Content starts

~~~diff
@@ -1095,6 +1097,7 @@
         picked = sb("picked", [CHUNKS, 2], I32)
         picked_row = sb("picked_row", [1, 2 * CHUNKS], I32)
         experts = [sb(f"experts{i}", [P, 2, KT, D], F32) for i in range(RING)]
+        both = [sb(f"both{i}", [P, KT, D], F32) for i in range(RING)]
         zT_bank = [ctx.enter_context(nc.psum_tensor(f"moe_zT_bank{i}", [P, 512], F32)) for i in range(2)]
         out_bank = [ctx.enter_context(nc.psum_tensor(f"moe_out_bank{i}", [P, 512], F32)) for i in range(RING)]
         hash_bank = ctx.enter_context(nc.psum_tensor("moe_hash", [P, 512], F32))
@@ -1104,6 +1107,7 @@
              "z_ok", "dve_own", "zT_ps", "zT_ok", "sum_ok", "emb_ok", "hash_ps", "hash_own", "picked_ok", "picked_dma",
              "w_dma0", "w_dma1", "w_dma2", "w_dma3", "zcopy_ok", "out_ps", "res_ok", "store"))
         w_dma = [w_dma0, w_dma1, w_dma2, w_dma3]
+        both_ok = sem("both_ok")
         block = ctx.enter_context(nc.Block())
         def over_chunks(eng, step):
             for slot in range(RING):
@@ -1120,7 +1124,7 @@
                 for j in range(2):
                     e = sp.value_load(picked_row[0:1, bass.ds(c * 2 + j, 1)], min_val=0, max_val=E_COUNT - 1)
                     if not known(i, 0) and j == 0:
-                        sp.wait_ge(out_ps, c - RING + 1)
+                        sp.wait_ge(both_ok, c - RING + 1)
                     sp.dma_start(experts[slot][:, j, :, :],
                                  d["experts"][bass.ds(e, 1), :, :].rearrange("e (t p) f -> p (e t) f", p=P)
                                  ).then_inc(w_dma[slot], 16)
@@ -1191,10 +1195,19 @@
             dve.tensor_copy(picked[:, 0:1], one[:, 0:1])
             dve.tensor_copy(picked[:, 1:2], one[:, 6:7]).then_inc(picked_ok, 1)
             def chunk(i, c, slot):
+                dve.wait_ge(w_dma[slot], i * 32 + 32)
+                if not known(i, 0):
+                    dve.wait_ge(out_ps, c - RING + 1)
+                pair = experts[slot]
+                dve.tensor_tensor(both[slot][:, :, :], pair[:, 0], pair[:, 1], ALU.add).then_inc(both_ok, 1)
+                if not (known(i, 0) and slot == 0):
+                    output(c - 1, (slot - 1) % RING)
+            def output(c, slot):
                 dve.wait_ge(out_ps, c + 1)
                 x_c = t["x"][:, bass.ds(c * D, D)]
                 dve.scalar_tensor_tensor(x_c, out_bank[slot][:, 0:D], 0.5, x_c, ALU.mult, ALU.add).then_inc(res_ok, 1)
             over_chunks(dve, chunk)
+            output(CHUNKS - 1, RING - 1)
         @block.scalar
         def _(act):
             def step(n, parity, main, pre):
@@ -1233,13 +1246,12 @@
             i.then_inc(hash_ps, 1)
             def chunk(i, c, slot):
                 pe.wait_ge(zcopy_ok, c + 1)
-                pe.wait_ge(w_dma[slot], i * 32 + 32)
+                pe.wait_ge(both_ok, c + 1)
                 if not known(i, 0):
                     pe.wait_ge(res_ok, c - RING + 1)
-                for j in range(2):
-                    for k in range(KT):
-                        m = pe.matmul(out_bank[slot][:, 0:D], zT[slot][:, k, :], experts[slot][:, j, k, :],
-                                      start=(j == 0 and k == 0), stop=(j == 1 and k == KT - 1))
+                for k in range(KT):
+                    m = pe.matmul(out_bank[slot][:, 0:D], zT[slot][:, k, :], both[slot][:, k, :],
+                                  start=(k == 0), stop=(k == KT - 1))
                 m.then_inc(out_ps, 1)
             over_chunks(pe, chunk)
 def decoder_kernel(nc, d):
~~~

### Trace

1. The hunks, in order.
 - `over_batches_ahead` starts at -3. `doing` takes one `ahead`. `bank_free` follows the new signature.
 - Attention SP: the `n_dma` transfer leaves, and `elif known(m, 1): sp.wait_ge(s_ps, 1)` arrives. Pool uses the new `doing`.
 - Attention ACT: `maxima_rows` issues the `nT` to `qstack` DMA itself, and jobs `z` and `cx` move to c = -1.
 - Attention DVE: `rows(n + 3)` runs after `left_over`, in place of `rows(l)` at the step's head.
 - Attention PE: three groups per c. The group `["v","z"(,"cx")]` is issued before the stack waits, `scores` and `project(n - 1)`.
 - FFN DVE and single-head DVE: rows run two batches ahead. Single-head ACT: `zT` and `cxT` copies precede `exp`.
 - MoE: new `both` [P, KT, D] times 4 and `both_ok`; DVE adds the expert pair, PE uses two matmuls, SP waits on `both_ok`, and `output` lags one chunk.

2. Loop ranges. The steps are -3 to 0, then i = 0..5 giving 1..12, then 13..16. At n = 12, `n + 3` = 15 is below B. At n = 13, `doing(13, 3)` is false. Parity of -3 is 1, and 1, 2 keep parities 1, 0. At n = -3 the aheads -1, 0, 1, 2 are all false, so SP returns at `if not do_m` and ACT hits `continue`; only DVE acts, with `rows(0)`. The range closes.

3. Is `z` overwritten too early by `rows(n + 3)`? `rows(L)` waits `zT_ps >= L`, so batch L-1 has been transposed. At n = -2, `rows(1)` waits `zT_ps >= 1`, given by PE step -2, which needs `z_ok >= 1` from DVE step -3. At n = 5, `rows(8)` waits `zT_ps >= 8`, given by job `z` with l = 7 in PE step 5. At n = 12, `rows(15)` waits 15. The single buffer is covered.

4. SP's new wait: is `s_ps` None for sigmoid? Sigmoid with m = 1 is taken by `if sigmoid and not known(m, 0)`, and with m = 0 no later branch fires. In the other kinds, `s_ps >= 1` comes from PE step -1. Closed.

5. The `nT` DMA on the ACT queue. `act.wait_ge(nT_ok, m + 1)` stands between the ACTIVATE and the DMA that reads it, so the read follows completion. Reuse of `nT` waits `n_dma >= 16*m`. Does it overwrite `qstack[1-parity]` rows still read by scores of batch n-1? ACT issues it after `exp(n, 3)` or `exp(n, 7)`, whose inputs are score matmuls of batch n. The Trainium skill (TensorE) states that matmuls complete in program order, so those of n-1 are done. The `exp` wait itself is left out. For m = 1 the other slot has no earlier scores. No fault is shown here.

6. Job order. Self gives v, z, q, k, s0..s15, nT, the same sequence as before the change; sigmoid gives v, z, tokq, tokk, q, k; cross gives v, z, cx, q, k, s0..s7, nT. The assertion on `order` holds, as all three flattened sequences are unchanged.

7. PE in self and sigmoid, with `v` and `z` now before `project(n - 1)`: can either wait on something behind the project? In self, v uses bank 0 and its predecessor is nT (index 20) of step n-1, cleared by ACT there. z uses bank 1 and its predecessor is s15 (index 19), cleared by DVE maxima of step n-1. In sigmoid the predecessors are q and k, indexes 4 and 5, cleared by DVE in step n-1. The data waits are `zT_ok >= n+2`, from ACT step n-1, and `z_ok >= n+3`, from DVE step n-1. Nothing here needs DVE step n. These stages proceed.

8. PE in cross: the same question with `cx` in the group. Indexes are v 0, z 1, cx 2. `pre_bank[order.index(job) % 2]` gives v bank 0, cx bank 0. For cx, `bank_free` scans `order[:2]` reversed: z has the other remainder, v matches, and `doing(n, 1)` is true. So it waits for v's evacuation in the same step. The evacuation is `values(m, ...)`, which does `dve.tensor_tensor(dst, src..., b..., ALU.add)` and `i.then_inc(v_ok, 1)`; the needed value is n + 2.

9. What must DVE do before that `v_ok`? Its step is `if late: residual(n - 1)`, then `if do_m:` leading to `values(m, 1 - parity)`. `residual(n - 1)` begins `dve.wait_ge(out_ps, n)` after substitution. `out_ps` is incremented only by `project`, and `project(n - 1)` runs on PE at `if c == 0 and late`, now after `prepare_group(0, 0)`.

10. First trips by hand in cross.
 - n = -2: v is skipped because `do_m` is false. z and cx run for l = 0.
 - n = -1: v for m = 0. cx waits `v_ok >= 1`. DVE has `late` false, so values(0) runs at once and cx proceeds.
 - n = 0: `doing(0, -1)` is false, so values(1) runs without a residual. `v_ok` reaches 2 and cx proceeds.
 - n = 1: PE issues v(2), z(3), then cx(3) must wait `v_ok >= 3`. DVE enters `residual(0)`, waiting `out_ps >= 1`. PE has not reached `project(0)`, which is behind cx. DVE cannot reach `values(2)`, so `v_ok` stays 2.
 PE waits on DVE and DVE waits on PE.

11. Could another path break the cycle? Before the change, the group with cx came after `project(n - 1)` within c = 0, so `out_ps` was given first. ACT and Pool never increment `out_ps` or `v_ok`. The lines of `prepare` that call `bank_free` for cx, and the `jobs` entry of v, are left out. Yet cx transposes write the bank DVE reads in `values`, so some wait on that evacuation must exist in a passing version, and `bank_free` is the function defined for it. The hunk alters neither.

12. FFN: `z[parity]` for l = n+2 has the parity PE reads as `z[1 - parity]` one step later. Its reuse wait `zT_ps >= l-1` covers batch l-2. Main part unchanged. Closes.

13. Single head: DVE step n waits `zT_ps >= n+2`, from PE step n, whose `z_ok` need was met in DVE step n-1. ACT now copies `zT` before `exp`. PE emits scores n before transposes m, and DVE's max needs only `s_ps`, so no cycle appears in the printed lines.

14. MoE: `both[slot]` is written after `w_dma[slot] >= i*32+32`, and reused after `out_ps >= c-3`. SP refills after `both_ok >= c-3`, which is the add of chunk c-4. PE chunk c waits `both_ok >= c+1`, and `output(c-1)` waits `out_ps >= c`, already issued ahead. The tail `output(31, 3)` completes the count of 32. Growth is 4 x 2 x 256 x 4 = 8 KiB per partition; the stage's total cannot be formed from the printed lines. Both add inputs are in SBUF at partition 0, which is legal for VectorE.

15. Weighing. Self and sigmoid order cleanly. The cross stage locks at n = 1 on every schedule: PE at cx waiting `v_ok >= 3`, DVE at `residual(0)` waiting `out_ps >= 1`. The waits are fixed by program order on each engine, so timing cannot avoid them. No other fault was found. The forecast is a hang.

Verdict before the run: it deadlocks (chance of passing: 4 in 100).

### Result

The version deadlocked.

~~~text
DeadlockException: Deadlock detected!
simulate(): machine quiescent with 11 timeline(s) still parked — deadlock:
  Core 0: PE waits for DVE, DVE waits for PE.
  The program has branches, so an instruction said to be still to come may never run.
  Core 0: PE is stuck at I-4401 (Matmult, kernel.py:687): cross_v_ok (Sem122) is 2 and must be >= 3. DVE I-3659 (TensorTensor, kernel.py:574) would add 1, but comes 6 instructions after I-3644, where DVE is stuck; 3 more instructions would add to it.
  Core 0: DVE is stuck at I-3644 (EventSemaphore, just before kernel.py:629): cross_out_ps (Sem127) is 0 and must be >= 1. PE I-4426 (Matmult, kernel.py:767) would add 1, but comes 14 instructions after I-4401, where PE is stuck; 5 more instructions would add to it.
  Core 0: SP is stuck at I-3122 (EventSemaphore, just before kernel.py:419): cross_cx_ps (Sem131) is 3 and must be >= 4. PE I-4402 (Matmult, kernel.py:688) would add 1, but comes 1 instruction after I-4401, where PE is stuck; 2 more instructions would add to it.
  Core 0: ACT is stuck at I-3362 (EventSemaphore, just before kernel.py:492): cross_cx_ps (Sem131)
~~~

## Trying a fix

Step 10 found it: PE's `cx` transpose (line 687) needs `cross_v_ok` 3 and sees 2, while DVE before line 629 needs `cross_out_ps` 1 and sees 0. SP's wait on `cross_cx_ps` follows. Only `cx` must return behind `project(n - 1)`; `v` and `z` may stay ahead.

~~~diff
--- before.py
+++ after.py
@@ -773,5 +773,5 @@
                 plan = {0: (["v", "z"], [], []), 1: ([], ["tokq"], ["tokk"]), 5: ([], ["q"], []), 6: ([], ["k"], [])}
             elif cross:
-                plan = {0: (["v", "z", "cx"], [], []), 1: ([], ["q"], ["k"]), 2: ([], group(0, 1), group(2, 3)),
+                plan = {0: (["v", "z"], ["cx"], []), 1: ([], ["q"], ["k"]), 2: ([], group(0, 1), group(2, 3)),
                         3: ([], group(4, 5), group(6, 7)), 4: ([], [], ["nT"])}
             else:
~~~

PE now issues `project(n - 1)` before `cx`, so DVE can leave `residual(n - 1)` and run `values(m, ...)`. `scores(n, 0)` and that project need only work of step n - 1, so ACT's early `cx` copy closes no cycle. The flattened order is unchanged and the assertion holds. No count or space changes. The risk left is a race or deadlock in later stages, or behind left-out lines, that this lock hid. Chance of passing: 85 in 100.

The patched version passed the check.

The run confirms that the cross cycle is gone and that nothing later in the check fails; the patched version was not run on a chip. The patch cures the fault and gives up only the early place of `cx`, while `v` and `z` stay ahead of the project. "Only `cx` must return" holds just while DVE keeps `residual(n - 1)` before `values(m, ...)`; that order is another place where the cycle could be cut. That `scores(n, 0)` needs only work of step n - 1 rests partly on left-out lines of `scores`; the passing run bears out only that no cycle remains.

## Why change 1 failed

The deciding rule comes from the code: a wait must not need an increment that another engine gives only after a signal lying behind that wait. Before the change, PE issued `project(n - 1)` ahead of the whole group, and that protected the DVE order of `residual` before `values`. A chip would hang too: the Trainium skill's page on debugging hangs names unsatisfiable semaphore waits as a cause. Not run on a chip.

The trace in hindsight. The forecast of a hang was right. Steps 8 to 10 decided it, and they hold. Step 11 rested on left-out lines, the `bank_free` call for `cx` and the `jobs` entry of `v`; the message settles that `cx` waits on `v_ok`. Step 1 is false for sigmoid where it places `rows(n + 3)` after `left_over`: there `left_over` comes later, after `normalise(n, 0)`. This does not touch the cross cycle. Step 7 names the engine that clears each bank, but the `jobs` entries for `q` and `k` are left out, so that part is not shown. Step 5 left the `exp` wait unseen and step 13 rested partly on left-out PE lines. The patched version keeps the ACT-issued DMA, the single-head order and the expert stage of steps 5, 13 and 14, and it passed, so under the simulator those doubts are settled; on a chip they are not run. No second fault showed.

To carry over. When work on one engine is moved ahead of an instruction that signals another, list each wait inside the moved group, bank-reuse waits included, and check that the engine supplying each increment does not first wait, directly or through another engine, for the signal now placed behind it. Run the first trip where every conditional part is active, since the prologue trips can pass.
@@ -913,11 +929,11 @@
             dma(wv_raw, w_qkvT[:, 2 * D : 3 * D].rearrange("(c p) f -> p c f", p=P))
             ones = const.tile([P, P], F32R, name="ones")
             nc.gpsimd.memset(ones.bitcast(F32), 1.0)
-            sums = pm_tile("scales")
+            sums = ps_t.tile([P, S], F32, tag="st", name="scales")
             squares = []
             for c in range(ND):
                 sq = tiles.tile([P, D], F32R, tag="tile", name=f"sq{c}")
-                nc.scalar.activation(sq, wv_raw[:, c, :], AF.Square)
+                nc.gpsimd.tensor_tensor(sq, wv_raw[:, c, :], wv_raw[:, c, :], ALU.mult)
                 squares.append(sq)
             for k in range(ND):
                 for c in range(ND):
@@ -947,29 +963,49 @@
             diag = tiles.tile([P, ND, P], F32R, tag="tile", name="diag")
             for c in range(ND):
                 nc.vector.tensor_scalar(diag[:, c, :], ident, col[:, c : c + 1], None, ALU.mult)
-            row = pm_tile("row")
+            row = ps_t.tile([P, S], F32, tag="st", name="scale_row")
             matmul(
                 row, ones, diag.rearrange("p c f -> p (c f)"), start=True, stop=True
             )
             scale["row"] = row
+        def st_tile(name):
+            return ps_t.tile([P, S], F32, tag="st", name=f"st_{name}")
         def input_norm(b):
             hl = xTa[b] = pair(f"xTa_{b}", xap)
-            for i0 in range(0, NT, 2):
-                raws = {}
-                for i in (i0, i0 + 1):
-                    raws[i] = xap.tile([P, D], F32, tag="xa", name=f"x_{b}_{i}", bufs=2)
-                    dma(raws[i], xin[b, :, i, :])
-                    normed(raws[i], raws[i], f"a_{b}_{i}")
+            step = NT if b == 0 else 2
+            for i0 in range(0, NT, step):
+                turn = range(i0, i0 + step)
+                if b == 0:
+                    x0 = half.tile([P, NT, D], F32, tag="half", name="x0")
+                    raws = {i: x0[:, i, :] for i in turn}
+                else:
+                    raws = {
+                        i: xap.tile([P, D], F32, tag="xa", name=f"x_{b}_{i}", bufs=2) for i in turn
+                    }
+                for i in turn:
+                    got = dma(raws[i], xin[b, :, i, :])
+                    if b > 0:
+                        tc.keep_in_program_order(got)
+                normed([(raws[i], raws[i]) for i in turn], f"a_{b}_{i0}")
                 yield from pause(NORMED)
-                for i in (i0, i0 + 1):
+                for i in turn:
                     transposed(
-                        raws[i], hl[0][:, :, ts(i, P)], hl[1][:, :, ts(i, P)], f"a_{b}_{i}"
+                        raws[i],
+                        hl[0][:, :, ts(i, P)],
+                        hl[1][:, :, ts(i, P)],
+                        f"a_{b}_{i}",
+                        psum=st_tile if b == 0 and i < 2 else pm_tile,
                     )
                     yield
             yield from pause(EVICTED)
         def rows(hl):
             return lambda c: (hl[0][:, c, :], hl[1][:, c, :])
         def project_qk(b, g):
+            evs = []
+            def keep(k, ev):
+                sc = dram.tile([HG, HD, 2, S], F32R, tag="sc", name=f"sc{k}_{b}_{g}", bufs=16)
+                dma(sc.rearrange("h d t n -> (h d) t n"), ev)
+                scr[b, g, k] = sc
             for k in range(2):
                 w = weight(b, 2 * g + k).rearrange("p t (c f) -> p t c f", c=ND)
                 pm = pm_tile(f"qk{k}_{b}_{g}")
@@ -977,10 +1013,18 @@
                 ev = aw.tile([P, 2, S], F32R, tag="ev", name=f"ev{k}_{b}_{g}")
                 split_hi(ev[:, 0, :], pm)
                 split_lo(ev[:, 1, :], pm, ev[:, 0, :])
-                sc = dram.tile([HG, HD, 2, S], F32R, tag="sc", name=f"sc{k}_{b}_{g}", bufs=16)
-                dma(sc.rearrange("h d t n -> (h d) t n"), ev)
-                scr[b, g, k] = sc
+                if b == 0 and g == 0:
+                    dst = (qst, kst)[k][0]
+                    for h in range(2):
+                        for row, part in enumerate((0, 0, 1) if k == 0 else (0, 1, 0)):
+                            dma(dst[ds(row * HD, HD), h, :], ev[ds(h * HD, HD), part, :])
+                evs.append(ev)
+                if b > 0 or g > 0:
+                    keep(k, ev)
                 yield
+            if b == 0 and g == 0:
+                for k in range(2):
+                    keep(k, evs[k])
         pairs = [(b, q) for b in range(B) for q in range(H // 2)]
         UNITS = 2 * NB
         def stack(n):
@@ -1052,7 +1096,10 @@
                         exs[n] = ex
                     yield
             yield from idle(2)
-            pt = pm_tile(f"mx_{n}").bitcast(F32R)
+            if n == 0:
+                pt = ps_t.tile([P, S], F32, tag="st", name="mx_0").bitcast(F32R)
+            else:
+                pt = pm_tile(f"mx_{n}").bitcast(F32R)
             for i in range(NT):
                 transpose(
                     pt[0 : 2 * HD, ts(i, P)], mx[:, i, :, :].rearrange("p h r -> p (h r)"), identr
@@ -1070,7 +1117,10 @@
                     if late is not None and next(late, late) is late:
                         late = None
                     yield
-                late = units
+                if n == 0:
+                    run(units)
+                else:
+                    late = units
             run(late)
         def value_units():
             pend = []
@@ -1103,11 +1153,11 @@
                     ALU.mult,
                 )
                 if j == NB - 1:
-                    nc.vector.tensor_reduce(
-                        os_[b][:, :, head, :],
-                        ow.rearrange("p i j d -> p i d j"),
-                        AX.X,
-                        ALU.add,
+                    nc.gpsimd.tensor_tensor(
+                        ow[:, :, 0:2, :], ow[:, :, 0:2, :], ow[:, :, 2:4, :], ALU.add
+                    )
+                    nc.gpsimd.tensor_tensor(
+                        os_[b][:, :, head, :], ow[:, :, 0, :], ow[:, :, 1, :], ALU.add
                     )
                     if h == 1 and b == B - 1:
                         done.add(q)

Content ends

## REQUIRED WORK:
Output the lines of the records above exactly as they appear, from the line containing "11. Could another" through the line containing "13. Single head: DVE".

## RESULT OF THIS EXERCISE:
11. Could another path break the cycle? Before the change, the group with cx came after `project(n - 1)` within c = 0, so `out_ps` was given first. ACT and Pool never increment `out_ps` or `v_ok`. The lines of `prepare` that call `bank_free` for cx, and the `jobs` entry of v, are left out. Yet cx transposes write the bank DVE reads in `values`, so some wait on that evacuation must exist in a passing version, and `bank_free` is the function defined for it. The hunk alters neither.

12. FFN: `z[parity]` for l = n+2 has the parity PE reads as `z[1 - parity]` one step later. Its reuse wait `zT_ps >= l-1` covers batch l-2. Main part unchanged. Closes.

13. Single head: DVE step n waits `zT_ps >= n+2`, from PE step n, whose `z_ok` need was met in DVE step n-1. ACT now copies `zT` before `exp`. PE emits scores n before transposes m, and DVE's max needs only `s_ps`, so no cycle appears in the printed lines.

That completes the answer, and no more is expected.